» WHAT TO PRODUCE: For each line below that holds the word "program", make a copy.

» INPUT RECORDS:
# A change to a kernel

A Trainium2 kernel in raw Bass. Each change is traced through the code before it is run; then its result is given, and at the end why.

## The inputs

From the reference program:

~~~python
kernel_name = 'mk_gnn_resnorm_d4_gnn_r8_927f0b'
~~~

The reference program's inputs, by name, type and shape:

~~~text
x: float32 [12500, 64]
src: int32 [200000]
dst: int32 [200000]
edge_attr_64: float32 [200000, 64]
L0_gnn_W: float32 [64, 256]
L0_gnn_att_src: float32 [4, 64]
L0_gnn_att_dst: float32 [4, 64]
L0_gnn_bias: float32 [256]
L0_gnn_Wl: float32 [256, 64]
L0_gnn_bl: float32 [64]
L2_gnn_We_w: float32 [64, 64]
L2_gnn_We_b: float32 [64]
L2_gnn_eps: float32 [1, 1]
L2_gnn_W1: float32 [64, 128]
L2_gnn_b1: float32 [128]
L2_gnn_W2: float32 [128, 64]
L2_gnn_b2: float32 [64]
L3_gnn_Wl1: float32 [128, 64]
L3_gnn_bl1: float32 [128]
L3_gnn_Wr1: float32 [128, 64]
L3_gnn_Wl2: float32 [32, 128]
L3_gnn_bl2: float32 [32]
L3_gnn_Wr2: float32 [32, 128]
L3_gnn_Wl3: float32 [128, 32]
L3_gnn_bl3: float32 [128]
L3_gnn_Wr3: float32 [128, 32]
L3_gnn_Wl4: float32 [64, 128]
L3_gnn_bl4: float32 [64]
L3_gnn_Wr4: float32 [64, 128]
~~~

» SOLUTION FOR THIS TASK:
From the reference program:
The reference program's inputs, by name, type and shape:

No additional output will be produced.